The ritual ceremony was done by the traditionalist using plant parts, powders, and incantations known only to them to calm the anger of the original Tukah Mask and bring him into conversation with the brother mask, in the hope that he would transfer his powers. However progress remins stalled by several barriers which are: Cameroonian government weak museum infrastructure and conservation capacity. Although Federal Law No. 63-22 of 19 June 1963 organises the protection of monuments, objects and sites of a historical or artistic nature, no accompanying policy systematically applies it. These factors affect the confidence with which the French would send the Tukah Mask to a Cameroonian museum, and lending it directly to the community would contravene the Code du Patrimoine 2004, which specifies that such a loan be negotiated between museums or at the official state level.

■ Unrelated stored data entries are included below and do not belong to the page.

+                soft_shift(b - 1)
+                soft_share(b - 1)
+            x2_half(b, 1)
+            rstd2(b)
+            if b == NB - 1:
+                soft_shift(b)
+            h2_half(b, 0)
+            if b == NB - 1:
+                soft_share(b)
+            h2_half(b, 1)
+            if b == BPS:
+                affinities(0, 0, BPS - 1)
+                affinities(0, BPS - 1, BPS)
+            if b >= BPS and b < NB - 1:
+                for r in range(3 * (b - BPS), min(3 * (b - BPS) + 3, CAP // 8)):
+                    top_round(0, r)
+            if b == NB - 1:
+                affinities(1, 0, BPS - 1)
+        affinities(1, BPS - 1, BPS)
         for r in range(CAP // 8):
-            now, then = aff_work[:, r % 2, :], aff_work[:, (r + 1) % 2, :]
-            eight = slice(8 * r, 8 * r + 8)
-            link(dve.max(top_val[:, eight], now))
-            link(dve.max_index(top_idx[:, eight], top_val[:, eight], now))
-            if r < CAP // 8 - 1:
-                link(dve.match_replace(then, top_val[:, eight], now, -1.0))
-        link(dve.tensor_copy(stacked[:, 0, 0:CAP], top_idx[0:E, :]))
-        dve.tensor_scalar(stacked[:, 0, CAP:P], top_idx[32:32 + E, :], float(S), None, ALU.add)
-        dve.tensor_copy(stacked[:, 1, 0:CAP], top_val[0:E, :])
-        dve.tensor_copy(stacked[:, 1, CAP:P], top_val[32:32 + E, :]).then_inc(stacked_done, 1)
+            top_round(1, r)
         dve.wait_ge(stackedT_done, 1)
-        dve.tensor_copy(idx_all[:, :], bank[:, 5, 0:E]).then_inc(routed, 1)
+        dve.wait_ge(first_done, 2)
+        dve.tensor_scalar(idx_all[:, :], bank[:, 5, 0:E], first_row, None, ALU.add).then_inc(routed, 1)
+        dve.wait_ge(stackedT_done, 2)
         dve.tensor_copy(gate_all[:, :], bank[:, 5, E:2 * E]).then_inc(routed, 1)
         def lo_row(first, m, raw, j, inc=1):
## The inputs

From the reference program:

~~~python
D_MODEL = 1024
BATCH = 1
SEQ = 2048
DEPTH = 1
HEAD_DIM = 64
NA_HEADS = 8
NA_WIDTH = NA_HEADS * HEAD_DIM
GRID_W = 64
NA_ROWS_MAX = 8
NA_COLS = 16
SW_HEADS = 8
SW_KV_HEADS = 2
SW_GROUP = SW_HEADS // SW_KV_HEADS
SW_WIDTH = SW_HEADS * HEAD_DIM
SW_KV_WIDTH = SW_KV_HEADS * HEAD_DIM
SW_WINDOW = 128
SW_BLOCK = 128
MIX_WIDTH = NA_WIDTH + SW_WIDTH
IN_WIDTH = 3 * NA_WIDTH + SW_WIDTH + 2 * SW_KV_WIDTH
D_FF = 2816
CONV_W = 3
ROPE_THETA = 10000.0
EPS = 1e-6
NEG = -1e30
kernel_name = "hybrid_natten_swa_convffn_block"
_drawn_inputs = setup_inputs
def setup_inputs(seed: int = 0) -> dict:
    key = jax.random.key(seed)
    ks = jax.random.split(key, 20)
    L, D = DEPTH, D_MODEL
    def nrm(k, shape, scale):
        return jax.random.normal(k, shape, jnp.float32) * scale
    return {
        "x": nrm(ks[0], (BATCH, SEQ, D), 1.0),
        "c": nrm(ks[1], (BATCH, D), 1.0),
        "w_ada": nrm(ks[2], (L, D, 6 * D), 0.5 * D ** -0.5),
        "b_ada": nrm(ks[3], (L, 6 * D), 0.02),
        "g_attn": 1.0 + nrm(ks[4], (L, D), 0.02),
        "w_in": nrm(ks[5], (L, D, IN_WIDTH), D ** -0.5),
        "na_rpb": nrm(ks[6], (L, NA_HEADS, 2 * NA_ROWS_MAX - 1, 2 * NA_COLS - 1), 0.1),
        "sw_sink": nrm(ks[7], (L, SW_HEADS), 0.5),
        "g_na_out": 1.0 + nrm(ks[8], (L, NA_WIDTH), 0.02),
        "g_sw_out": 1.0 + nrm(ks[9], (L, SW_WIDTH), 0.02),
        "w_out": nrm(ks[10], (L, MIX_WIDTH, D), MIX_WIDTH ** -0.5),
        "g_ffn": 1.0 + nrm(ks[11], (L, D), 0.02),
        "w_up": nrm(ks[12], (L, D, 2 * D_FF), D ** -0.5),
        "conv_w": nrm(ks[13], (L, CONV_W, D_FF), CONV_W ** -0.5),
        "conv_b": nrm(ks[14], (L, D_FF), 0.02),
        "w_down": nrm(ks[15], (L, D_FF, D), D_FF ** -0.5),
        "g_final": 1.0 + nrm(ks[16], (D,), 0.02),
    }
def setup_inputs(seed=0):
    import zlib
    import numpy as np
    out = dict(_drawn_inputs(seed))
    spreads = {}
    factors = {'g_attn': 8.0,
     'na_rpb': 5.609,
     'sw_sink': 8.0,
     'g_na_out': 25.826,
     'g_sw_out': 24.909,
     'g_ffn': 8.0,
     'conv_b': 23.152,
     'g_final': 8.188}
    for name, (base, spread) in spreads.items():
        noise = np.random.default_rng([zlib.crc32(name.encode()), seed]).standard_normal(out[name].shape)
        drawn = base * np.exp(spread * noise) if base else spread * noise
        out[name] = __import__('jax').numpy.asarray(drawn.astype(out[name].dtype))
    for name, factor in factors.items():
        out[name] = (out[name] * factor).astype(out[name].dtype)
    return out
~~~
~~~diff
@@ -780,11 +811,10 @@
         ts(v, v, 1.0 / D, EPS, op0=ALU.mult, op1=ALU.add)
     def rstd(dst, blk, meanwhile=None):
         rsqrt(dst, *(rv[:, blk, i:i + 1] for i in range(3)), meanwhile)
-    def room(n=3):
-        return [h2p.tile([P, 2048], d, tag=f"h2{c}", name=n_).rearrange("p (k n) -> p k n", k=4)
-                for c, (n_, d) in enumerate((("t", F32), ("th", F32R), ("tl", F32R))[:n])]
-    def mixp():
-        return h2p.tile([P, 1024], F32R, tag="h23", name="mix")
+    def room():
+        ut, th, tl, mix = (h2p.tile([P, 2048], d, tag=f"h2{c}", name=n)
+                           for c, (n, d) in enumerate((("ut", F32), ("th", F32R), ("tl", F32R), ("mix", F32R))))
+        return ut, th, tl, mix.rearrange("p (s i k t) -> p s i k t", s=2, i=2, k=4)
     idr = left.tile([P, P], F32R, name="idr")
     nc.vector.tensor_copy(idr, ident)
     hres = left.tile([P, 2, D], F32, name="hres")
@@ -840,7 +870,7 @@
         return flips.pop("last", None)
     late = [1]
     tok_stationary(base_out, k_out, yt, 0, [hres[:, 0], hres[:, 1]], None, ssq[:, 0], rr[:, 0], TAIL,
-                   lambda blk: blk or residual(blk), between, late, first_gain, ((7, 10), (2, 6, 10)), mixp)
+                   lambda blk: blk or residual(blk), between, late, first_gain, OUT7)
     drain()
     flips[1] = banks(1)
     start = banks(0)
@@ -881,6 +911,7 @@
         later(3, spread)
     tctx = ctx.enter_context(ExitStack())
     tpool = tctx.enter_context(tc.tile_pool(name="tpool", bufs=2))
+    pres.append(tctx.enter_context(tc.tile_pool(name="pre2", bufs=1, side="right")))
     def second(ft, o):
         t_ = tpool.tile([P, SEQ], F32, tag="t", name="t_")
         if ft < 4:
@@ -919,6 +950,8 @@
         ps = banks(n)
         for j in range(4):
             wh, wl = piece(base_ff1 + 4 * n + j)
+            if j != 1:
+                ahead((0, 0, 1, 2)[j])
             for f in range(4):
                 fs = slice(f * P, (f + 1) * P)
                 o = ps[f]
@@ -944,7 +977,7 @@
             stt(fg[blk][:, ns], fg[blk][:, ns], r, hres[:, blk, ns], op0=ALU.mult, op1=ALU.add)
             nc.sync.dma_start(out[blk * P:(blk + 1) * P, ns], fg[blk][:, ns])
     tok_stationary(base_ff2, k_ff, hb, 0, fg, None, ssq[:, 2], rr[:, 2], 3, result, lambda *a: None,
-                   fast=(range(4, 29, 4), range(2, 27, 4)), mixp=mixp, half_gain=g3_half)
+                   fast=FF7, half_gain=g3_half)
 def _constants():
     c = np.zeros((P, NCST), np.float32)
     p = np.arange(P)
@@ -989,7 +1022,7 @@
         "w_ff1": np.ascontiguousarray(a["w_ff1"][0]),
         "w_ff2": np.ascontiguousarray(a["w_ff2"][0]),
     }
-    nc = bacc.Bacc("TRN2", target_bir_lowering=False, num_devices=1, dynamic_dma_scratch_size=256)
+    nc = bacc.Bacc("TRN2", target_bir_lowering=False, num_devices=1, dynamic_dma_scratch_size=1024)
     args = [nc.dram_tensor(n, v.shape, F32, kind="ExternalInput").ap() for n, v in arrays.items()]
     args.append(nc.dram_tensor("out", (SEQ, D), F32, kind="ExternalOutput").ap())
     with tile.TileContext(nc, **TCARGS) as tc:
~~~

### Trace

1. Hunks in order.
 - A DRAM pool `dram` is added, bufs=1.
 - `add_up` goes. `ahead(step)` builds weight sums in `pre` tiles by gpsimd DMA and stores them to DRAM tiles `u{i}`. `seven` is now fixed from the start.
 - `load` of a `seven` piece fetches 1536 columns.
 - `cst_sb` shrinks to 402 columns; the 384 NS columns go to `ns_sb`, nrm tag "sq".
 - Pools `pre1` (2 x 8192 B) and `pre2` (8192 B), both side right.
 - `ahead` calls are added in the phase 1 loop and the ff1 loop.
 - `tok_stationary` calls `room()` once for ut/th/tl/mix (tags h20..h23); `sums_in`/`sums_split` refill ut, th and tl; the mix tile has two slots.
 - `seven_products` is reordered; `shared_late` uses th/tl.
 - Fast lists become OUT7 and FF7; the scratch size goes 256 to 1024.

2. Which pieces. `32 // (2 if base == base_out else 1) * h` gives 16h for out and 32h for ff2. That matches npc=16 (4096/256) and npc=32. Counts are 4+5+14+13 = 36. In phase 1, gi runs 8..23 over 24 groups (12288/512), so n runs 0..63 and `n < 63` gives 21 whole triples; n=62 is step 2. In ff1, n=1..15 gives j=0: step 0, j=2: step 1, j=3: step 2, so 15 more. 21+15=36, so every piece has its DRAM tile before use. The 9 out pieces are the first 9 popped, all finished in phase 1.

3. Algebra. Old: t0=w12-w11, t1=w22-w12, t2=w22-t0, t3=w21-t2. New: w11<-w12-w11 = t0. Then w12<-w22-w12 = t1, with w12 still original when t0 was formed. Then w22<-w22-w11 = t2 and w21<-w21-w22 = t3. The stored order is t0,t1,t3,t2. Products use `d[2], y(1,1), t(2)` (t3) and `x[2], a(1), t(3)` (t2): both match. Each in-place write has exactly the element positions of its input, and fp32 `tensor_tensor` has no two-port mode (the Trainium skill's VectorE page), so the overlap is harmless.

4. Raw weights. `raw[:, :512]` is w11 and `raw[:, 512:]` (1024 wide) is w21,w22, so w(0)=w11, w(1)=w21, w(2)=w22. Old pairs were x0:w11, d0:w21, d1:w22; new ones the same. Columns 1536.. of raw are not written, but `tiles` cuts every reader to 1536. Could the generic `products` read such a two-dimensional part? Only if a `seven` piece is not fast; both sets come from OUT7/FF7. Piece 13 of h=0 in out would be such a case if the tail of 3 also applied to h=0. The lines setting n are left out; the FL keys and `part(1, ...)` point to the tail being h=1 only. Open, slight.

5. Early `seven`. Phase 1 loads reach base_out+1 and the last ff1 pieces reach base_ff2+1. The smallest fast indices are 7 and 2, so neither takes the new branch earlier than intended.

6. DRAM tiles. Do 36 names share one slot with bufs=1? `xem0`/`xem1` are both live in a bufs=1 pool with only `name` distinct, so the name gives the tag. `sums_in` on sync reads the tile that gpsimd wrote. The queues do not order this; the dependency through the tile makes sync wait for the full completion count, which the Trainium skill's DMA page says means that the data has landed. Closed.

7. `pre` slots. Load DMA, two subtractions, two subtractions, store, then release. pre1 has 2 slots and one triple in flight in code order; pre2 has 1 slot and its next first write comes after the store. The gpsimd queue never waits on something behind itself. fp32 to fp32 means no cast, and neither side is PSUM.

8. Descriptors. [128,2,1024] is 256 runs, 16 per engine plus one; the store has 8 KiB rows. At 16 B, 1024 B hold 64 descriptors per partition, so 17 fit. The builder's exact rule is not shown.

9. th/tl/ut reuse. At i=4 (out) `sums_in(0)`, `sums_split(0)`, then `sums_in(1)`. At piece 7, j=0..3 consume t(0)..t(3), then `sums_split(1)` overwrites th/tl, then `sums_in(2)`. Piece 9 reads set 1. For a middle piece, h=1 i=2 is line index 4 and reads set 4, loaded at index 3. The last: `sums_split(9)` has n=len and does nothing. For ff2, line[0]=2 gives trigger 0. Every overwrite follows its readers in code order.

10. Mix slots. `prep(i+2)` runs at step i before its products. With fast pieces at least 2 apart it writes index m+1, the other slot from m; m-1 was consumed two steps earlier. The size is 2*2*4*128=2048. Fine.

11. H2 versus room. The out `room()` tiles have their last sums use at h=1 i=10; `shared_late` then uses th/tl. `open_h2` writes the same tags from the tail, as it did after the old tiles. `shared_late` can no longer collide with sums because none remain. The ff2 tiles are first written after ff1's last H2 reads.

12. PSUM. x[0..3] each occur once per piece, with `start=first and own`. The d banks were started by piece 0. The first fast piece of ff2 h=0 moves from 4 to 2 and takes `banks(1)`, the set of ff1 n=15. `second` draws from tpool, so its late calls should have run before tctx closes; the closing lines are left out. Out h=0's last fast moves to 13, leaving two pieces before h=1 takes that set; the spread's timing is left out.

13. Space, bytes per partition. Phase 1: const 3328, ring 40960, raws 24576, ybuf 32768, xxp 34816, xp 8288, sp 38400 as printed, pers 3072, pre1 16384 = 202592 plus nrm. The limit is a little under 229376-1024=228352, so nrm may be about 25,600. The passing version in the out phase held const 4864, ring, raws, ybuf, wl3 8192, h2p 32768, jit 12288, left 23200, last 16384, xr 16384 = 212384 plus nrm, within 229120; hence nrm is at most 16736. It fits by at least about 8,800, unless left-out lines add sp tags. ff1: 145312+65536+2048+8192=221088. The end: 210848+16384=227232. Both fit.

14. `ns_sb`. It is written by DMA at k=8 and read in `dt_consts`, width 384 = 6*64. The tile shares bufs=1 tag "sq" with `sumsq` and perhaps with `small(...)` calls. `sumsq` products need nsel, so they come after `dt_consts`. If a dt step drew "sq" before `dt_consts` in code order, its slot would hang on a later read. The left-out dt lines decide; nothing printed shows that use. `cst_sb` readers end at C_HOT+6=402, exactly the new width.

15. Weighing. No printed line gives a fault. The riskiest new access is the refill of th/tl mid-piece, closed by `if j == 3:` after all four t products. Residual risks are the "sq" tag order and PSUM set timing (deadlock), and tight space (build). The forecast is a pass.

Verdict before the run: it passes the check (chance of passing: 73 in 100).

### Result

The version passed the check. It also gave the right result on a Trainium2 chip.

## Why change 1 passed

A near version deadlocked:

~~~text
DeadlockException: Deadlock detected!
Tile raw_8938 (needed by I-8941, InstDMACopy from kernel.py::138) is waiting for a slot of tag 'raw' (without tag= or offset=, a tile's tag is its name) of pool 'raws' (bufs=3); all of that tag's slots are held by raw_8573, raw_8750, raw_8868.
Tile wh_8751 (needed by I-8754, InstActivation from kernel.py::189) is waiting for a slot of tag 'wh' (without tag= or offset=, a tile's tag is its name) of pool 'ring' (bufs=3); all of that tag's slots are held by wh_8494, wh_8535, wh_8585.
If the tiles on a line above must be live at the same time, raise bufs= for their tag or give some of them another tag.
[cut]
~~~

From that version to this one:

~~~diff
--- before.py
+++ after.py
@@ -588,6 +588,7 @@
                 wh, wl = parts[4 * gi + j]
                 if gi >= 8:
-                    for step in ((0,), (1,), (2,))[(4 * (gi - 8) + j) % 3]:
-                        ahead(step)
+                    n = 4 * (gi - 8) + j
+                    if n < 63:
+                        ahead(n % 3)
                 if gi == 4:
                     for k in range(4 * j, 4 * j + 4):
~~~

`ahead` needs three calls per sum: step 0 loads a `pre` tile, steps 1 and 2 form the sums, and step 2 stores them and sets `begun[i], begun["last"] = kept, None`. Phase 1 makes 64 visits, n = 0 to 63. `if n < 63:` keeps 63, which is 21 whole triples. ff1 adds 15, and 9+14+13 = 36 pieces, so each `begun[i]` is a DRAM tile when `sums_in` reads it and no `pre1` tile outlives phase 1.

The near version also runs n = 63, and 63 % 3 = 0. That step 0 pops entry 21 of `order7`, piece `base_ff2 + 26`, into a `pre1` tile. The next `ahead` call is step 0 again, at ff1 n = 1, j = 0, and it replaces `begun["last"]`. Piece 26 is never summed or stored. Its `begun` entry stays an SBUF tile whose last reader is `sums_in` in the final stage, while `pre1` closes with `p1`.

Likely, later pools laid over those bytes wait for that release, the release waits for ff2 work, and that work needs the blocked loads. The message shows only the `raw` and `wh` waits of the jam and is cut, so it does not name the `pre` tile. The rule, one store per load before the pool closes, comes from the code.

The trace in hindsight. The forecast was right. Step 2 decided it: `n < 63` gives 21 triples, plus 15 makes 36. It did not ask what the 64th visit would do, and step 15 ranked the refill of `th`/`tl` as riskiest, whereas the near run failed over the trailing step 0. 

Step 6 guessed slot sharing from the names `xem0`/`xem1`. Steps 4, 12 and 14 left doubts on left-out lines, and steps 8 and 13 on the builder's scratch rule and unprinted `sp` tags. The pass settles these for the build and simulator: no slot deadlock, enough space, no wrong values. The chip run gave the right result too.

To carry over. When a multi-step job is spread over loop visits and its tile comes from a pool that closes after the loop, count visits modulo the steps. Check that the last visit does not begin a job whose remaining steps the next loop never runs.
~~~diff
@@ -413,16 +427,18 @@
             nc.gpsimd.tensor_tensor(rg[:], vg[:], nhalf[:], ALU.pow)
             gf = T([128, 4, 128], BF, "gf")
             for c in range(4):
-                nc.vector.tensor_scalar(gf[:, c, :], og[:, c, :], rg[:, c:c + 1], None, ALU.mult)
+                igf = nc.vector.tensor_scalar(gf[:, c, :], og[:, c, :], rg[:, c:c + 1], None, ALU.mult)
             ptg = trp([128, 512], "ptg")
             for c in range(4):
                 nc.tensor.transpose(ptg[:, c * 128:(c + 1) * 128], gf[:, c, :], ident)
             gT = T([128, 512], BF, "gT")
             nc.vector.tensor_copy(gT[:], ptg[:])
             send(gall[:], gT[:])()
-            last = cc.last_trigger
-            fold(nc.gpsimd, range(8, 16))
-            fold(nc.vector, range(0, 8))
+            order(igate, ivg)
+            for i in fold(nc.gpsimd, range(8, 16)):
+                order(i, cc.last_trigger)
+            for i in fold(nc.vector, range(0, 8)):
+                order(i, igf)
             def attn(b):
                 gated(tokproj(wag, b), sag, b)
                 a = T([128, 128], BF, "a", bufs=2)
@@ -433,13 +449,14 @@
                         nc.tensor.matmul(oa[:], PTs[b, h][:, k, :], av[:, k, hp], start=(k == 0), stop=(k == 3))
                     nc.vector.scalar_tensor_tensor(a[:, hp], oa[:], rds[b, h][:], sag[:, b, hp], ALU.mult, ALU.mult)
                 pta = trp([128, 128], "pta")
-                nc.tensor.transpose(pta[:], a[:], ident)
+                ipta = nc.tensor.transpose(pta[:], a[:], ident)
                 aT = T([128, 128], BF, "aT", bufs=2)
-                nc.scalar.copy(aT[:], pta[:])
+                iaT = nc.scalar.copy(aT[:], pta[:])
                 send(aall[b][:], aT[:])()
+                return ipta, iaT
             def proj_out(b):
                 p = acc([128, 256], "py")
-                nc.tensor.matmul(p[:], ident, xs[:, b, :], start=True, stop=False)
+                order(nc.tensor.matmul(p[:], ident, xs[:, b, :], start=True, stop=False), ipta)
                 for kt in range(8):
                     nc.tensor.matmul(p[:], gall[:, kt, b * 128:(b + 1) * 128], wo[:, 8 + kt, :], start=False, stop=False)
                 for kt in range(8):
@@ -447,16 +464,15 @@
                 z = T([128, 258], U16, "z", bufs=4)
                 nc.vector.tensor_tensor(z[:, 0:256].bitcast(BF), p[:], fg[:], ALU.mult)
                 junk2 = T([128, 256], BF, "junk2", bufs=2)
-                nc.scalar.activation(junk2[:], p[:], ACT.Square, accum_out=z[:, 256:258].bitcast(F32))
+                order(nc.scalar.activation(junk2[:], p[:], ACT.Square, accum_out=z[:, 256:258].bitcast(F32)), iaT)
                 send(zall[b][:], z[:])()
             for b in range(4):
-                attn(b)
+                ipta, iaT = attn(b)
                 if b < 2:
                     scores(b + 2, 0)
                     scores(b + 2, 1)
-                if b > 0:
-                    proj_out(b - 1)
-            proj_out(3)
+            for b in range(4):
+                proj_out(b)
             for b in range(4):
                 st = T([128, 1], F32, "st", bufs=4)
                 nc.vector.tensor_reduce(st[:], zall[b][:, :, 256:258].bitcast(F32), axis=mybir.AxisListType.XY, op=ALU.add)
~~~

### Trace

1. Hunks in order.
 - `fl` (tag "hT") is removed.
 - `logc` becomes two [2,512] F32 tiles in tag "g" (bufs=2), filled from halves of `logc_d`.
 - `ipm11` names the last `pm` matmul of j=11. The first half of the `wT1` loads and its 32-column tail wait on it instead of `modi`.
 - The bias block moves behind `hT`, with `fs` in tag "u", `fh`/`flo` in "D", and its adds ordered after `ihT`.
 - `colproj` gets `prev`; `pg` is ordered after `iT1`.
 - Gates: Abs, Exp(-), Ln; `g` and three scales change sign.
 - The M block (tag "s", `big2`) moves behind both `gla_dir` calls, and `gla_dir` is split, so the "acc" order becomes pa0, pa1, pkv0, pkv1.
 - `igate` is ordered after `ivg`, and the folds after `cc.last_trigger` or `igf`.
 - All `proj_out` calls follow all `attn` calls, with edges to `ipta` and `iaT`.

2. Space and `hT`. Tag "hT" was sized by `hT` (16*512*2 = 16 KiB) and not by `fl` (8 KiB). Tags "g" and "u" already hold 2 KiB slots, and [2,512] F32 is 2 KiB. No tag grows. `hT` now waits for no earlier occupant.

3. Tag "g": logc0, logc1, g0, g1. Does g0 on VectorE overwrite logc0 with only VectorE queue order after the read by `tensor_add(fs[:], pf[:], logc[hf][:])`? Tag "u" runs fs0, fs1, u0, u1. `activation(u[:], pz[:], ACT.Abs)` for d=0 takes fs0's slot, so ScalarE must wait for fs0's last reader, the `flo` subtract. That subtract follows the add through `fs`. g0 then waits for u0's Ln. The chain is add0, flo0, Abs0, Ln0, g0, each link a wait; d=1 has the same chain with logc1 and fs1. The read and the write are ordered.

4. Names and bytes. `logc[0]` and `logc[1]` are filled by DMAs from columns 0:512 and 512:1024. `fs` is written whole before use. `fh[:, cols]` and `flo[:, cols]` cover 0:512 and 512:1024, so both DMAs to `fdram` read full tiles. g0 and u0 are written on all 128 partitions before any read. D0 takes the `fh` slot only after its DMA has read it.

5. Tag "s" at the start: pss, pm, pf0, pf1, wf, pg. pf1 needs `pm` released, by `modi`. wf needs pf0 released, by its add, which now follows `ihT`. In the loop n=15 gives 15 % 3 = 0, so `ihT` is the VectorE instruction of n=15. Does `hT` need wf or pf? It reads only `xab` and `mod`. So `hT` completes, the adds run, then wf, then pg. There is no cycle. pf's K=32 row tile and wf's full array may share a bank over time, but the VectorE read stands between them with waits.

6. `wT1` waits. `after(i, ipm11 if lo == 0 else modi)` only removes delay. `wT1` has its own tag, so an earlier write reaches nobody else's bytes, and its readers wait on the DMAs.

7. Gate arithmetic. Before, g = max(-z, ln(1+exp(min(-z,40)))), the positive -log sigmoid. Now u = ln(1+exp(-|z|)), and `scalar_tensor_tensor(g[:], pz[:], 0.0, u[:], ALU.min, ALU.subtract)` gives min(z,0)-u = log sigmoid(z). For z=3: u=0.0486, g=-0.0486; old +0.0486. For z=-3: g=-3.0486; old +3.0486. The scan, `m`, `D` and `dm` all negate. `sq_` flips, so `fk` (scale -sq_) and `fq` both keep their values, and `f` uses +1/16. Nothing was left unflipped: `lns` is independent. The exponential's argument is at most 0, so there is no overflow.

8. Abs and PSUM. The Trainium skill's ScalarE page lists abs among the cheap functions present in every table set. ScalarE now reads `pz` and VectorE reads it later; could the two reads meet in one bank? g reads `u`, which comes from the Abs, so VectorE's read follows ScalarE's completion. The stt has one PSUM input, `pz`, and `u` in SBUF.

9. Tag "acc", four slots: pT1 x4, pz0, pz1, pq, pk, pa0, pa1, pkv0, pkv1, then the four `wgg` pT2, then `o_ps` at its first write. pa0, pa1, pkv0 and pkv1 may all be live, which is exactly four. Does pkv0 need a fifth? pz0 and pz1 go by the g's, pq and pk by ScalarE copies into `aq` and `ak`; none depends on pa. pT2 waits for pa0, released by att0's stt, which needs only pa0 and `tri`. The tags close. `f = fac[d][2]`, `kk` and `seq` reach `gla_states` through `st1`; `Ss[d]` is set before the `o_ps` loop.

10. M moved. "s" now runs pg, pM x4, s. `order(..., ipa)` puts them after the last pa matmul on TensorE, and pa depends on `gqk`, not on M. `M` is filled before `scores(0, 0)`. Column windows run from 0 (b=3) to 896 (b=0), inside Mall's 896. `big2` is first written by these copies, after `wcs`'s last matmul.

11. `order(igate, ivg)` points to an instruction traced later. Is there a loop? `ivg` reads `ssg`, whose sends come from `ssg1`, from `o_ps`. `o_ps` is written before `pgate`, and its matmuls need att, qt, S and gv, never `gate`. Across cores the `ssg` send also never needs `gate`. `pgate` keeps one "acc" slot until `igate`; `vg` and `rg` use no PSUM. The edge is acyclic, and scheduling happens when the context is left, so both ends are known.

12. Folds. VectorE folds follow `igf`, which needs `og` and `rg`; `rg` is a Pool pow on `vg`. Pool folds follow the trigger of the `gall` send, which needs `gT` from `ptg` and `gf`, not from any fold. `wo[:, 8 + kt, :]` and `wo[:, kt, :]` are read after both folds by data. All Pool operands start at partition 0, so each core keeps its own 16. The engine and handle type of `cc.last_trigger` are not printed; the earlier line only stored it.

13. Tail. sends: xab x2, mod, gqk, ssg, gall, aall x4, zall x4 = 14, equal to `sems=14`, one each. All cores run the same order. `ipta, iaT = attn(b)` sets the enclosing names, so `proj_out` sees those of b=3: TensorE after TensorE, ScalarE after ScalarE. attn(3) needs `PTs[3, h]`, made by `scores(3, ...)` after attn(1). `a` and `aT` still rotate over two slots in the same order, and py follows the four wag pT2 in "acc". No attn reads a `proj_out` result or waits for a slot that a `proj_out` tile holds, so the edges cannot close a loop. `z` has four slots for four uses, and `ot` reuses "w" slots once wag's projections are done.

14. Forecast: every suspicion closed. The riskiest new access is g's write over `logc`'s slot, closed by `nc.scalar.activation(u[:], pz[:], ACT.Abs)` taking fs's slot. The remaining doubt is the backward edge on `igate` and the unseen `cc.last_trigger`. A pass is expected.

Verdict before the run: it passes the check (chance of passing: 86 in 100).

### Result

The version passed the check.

In 2022, President Paul Biya announced that an Inter-Ministerial Committee would be established in the Ministry of Culture to coordinate and finalise the restitution demands of various communities in the country. But its work so far has largely focused on Cameroonian belongings and embodiments in Germany, thereby excluding the Tukah Mask case unresolved.

Even without the mask's physical return, the campaign has succeeded in one major way: it has put the Tukah Mask back at the centre of Bamendou identity, reconnecting the community at home and in the diaspora with its heritage and history.